John Daniel Davidson in the Federalist called for “public penance, resignations and a new generation of Church leaders” to restore faith in the Church after “sickening” reports of the “insidious evil of the bishops who covered up this abuse”.
The National Review reflected on former Oklahoma governor Frank Keating, who compared episcopal culture to the Mafia’s notorious code of silence, Omerta. “To resist grand jury subpoenas, to suppress the names of offending clerics, to deny, to obfuscate, to explain away; that is the model of a criminal organisation, not my Church” said Keating in 2003. “Of course”, wrote Michael Dougherty, “Keating was right”.
What happened?
Forty-five philosophers, theologians and writers have signed an appeal to the College of Cardinals. They asked the cardinals to advise Pope Francis to withdraw a recent change to the Catechism, in which the death penalty was described as “inadmissible”. The meaning of the term has been widely debated.
Why was it under-reported
There was little room in the news for anything except the abuse crisis. Moreover, the debate is necessarily technical: the letter writers pointed out that they did not necessarily favour the death penalty in practice, only in theory. The Church has traditionally taught that governments can, in principle, use the death penalty. The letter says that the phrase, though ambiguous, implies that perennial Church teaching is incorrect. The implication is “gravely scandalous”, they say, partly because the teaching is founded on Scripture.
What will happen next?
A papal retraction is unlikely – especially since the terms of the new Catechism definition are unclear. Cardinals may make an appeal to the Pope – but then, Francis has repeatedly declined to clarify confusing statements, for instance in Amoris Laetitia. One signatory, Michael Sirilla, a professor at the Franciscan University of Steubenville, said the new wording was “the latest in a series of ambiguously-phrased teachings which are causing a critical level of doctrinal and moral confusion among the faithful”.

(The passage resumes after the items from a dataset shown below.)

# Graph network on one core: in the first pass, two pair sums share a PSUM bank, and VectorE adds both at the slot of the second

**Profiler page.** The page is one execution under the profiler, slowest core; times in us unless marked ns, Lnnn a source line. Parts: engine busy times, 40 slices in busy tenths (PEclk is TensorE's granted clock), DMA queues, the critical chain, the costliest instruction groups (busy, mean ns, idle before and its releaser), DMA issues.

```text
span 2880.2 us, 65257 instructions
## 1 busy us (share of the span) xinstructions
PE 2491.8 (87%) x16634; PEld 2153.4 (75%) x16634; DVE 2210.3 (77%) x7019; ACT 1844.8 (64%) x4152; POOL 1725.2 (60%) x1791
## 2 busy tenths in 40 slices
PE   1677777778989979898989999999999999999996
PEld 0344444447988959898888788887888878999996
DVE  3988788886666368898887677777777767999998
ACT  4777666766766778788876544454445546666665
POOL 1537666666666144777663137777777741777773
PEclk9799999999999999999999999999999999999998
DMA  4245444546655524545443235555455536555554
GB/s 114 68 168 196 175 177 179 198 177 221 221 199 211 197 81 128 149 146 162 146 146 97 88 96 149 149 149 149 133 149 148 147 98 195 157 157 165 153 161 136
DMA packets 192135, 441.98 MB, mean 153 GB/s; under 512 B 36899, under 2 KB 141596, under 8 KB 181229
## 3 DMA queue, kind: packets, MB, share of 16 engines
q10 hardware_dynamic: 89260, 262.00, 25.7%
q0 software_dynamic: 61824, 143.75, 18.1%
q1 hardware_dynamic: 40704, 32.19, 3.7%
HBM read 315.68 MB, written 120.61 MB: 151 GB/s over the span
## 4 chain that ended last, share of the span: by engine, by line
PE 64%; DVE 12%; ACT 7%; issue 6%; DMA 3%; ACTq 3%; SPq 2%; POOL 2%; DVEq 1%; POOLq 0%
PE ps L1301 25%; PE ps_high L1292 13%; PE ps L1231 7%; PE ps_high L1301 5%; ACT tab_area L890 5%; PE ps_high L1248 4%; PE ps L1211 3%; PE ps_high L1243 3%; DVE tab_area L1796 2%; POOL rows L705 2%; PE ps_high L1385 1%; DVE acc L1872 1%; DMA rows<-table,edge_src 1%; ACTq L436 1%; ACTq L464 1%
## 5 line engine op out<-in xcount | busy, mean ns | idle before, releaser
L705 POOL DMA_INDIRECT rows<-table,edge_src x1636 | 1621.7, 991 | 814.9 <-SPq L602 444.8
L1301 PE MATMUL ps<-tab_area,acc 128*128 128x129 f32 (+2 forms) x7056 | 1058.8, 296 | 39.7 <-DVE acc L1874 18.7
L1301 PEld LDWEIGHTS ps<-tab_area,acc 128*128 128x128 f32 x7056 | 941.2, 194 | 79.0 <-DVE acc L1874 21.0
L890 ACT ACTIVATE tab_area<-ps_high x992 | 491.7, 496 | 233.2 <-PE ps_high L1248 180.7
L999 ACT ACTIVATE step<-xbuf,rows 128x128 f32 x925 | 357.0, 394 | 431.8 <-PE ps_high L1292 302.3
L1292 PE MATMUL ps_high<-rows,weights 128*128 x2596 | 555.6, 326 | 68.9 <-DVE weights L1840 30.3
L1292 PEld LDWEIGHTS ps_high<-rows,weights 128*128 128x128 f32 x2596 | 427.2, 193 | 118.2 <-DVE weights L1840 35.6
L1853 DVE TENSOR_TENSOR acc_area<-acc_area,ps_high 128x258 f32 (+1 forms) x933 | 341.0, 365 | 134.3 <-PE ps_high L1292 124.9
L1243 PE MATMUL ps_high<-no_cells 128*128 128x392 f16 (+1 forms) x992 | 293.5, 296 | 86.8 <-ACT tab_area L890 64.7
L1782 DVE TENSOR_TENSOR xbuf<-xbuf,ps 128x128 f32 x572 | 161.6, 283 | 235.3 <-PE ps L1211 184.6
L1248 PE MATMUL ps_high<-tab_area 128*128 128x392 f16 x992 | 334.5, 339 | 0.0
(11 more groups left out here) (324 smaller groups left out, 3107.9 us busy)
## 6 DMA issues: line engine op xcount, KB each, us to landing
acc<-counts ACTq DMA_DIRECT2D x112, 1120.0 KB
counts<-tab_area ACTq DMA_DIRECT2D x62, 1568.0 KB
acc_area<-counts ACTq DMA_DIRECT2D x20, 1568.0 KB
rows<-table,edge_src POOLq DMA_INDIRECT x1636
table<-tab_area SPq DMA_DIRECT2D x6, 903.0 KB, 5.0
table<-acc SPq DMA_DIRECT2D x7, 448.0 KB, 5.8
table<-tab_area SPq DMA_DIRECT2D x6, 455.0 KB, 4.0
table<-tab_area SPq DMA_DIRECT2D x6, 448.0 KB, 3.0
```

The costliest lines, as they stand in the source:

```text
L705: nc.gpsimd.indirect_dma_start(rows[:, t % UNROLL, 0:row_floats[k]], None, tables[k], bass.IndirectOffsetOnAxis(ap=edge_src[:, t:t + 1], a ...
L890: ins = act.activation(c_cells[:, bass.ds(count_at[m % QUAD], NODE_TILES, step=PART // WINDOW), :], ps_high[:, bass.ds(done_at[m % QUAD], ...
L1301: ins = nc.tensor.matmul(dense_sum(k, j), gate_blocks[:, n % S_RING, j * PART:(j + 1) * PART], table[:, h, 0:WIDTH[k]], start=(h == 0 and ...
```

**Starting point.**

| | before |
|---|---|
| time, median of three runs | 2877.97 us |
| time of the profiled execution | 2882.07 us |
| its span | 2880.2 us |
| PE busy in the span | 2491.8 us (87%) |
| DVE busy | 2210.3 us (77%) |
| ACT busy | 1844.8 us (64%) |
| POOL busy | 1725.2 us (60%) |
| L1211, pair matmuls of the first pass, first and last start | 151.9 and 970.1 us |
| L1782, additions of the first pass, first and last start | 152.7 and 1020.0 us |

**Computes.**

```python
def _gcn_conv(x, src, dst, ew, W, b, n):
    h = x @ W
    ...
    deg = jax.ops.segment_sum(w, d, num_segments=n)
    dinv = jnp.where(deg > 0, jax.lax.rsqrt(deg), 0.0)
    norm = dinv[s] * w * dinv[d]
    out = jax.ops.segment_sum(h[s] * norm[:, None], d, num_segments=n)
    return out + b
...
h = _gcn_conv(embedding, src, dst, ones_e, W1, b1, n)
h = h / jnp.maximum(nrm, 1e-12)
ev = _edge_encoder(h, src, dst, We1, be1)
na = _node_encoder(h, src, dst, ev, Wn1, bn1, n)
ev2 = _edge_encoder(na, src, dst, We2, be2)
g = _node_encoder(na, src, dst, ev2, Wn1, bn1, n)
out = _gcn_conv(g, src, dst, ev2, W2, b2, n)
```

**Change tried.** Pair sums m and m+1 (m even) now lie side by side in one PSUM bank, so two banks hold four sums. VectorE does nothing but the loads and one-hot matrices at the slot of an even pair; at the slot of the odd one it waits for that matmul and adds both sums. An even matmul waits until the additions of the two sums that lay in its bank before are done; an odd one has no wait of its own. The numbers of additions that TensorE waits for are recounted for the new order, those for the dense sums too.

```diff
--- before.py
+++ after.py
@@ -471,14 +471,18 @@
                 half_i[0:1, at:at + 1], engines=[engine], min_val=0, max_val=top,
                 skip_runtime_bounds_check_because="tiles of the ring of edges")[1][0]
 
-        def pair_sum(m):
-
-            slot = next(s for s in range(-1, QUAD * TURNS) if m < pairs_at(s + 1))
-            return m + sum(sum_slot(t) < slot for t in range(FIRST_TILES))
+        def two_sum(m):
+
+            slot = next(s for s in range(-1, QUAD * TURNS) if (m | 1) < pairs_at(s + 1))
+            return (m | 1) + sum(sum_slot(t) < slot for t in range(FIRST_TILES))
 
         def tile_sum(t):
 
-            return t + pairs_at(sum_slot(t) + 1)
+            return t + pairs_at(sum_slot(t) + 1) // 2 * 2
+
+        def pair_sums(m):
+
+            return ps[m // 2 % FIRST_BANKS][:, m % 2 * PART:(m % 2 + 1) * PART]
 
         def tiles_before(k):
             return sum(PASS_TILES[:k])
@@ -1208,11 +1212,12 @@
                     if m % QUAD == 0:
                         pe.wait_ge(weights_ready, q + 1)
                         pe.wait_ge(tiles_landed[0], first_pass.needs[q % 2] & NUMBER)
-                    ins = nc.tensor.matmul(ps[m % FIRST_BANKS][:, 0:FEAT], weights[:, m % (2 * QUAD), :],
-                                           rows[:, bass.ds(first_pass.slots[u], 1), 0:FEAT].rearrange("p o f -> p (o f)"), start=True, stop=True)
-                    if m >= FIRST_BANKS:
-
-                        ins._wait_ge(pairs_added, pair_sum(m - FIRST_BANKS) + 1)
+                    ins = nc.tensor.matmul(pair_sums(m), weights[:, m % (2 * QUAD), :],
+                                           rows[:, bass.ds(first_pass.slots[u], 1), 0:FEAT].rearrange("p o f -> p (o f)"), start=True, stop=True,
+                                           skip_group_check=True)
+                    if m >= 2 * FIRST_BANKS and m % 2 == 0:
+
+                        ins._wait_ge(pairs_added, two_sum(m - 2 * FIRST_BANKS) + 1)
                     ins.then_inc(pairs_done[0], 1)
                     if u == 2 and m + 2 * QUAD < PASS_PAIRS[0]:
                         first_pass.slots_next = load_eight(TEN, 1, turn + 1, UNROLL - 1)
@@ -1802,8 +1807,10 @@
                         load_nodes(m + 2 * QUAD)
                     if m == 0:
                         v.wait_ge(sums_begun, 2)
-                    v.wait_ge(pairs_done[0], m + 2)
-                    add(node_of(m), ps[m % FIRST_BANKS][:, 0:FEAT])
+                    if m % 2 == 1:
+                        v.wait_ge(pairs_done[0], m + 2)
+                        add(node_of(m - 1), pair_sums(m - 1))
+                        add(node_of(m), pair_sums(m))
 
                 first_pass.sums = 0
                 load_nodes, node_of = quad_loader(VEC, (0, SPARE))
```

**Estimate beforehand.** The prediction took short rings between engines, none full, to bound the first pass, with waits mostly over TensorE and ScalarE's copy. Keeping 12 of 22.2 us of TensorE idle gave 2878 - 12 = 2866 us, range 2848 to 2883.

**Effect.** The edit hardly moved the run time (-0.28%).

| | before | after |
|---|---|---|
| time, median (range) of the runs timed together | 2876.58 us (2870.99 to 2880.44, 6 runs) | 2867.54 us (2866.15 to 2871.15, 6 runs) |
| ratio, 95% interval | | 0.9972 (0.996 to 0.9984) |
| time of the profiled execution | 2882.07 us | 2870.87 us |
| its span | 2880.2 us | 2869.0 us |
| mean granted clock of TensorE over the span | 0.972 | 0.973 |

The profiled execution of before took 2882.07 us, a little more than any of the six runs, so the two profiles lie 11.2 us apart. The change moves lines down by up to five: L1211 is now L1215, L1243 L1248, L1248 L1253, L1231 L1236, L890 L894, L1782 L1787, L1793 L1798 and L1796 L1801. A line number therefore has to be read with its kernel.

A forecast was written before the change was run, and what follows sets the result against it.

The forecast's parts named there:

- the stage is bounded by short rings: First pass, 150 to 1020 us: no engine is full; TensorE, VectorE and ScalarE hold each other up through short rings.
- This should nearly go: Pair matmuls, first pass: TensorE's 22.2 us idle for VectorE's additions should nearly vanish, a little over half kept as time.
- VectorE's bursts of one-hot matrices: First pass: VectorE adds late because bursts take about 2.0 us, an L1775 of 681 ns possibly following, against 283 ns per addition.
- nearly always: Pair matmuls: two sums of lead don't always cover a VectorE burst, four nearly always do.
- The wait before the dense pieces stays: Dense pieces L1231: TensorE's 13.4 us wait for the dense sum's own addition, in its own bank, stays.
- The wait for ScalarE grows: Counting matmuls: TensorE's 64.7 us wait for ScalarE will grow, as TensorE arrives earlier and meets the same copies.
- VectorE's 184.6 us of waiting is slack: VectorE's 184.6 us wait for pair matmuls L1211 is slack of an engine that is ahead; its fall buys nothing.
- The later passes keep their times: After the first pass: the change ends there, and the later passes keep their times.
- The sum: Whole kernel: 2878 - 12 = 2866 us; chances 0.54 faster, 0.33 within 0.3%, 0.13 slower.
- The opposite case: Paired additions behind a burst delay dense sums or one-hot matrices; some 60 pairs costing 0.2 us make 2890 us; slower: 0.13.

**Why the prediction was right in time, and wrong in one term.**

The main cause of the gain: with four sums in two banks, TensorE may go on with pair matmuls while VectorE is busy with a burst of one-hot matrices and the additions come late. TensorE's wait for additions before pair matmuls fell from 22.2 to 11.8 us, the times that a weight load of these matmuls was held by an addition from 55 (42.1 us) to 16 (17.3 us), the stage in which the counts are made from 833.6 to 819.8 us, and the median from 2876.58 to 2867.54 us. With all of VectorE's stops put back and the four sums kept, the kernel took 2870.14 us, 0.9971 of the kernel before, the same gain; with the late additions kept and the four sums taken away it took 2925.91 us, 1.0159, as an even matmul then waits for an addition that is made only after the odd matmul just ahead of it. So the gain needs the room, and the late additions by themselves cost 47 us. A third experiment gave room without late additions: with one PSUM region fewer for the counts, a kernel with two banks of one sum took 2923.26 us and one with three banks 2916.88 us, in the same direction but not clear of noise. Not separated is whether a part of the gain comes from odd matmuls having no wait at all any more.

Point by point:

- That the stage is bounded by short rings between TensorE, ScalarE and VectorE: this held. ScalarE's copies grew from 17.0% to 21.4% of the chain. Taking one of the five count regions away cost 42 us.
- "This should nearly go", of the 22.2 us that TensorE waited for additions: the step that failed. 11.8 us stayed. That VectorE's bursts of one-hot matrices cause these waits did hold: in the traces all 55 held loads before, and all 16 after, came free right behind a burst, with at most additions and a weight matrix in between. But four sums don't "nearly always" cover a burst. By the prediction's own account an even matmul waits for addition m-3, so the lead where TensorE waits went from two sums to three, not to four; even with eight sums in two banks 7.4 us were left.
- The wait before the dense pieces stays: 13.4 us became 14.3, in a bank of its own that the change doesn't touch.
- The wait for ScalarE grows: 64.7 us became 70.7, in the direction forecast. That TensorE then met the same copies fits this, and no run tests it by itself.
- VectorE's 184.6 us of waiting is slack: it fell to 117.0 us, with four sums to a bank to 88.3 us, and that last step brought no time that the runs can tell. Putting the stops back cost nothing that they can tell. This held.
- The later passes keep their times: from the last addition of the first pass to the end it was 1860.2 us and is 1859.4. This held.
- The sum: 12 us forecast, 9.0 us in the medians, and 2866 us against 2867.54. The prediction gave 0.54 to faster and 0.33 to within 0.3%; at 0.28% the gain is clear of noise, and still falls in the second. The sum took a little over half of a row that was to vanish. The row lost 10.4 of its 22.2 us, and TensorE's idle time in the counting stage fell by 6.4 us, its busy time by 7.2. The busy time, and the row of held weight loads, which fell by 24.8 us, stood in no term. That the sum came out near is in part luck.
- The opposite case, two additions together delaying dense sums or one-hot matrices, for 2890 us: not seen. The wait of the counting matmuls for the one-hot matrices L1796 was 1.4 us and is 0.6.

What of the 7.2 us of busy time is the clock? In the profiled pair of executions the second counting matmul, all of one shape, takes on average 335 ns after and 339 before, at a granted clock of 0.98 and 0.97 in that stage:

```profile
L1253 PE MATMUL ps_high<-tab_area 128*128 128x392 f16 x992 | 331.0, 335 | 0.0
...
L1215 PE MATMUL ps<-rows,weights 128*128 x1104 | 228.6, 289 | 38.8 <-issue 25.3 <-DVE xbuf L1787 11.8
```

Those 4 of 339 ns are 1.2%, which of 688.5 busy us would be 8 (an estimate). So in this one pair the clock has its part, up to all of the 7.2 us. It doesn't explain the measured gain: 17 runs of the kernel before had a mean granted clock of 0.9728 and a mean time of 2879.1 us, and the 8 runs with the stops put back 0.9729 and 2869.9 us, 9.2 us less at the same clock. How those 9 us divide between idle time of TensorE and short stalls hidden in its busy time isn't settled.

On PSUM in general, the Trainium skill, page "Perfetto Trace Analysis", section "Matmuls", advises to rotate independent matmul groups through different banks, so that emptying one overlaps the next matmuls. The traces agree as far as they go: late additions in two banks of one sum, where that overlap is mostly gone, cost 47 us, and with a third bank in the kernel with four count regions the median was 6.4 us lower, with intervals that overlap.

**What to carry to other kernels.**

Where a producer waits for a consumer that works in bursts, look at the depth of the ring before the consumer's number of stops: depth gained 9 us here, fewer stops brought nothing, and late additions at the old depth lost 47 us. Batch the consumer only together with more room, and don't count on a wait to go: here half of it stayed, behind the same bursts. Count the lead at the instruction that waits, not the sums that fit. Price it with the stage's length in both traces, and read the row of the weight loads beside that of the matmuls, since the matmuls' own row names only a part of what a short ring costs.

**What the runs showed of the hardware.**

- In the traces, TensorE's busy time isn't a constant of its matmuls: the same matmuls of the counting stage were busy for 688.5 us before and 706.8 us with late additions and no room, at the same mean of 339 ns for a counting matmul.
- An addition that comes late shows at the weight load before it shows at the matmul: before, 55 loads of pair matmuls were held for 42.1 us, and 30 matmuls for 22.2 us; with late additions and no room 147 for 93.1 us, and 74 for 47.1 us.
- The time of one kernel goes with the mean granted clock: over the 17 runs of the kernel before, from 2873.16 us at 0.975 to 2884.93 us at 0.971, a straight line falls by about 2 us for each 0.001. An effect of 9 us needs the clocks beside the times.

The papal mass at Phoenix Park in Dublin on Sunday is a huge logistical exercise. Around 4,000 volunteers will ensure that everyone receives Communion within 20 minutes. More than 1,000 doctors, nurses and paramedics will be there to care for the 500,000 people expected to attend, who will have the benefit of 150 food and drink outlets and 2,500 loos.
The youth 2000 festival at Walsingham, which began yesterday, continues until next Monday. The biggest gathering of young Catholics in Britain, the festival features music, drama, a reconcilation and healing service and Mass.
Catholics in India will tomorrow commemorate the 10th anniversary of the massacre and atrocities against Christians in the eastern state of Odisha in 2008. Hindu extremists attacked Christians in the Kandhamal District, accusing them of the murder of Swami Lakshmanananda Saraswati. They killed 38 Christians and forced thousands to flee.